The VA’s experience also highlights the importance of mapping AI uses and classifying their risk. In health care, certain AI use cases are obviously safety‑critical; in law, the parallel category includes anything that could affect a person’s freedom, immigration status, financial security, public benefits, or professional license. Those use cases merit heightened safeguards: tighter access control, narrower scoping of AI tasks, periodic sampling of outputs for quality, and specific training for the lawyers who use them. Importantly, this is not a “big‑law only” discipline. Solo and small‑firm lawyers can implement proportionate governance with simple written policies, matter‑level notes showing how AI was used, and explicit conversations with clients where appropriate.

Critically, AI does not dilute core professional responsibility. If a generative system inserts fictitious cases into a brief or subtly mischaracterizes a statute, the duty of candor and competence still rests squarely on the attorney who signs the work product. The VA continues to hold clinicians responsible for patient care decisions, even when AI is used as a support tool; the law should be no different. That reality should inform how lawyers describe AI use in engagement letters, how they supervise junior lawyers and staff, and how they respond when AI‑related concerns arise. In some situations, meeting ethical duties may require forthright client communication, corrective filings, and revisions to internal policies.

AI oversight starts at the desk: Lawyers must be able to interrogate model outputs, data quality, and risk signals—before technology impacts patient care.

The practical lesson from the VA’s AI warning is straightforward. The “human touch” in legal technology is not a nostalgic ideal; it is the safety mechanism that makes AI ethically usable at all.

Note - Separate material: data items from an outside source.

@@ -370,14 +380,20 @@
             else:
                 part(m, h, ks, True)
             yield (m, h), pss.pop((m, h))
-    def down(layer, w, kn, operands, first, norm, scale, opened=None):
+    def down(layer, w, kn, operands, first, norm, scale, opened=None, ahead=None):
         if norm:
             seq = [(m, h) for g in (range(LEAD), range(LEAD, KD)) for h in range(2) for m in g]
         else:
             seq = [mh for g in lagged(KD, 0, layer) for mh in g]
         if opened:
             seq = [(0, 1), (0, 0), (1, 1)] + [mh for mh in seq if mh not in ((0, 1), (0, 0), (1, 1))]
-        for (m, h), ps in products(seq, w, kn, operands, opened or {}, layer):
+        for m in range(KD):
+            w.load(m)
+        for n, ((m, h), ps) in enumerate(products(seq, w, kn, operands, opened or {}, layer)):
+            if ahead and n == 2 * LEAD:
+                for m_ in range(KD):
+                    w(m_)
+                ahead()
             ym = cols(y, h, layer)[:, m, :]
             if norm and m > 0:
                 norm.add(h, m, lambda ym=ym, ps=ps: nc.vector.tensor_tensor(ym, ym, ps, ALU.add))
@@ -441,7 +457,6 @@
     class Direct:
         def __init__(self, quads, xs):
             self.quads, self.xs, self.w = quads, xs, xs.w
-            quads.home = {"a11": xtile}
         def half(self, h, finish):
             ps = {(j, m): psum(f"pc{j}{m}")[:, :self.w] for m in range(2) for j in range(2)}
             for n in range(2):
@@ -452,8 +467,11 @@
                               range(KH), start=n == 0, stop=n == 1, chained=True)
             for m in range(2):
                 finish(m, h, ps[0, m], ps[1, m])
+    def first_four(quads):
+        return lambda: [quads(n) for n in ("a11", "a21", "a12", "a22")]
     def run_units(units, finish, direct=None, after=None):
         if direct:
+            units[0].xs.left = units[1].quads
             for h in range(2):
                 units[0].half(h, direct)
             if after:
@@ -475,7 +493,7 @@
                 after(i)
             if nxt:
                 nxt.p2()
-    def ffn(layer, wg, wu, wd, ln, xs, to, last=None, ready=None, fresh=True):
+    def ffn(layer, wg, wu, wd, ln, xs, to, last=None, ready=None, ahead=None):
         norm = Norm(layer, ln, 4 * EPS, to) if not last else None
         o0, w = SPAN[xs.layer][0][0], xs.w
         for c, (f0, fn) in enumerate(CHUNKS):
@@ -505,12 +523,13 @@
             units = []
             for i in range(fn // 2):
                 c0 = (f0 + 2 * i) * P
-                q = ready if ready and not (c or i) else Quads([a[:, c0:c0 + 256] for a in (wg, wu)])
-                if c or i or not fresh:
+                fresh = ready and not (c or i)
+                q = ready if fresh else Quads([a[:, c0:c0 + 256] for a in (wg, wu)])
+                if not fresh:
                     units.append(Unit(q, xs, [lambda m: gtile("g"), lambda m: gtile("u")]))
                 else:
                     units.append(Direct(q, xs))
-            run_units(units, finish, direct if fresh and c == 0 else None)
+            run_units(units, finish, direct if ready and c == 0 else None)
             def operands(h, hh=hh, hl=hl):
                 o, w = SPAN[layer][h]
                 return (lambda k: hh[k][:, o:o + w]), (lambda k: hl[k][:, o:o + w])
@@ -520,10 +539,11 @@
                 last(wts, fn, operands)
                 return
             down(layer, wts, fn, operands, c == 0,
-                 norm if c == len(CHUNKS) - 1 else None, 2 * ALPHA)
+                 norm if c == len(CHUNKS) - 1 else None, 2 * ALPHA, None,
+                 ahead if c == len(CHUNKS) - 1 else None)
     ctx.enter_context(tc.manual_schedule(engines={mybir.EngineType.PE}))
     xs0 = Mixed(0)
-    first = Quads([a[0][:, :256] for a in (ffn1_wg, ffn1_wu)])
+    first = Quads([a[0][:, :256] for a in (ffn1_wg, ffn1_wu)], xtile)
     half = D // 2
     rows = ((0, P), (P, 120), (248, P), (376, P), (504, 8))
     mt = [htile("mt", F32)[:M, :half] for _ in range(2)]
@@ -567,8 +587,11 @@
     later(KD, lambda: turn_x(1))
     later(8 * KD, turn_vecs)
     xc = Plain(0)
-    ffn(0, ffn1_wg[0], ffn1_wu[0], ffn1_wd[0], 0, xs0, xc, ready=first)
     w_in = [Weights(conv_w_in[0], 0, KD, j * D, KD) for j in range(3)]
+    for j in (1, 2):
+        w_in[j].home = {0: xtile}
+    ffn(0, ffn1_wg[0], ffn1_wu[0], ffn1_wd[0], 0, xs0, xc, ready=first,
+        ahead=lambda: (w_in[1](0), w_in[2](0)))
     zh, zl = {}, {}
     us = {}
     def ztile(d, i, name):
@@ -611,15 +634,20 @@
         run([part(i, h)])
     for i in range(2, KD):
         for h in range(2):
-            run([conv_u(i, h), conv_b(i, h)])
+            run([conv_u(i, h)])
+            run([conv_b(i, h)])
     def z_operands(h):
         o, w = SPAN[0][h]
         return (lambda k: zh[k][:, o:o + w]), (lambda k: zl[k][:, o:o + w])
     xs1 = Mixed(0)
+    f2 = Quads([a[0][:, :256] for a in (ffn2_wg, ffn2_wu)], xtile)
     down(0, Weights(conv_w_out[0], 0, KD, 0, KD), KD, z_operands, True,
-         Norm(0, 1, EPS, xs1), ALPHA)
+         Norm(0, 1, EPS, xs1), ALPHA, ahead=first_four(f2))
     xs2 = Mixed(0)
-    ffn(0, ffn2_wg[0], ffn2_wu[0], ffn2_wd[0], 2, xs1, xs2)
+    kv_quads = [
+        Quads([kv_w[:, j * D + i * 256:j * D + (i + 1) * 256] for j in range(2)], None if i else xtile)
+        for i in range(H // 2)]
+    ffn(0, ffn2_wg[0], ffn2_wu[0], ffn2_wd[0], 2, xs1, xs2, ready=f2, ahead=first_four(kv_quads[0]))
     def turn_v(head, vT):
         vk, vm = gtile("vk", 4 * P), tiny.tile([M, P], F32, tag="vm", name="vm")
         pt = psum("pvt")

Lawyers who embrace AI while investing in governance—policies, training, and oversight calibrated to risk—will be best positioned to align with the ABA’s evolving guidance, satisfy courts and regulators, and preserve hard‑earned client trust. Those who treat AI as a magic upgrade and skip the hard work of oversight are, knowingly or not, accepting that their clients may become the test cases that reveal where the system fails. In a profession grounded in judgment, the real innovation is not adopting AI; it is designing a practice where human judgment still has the final word.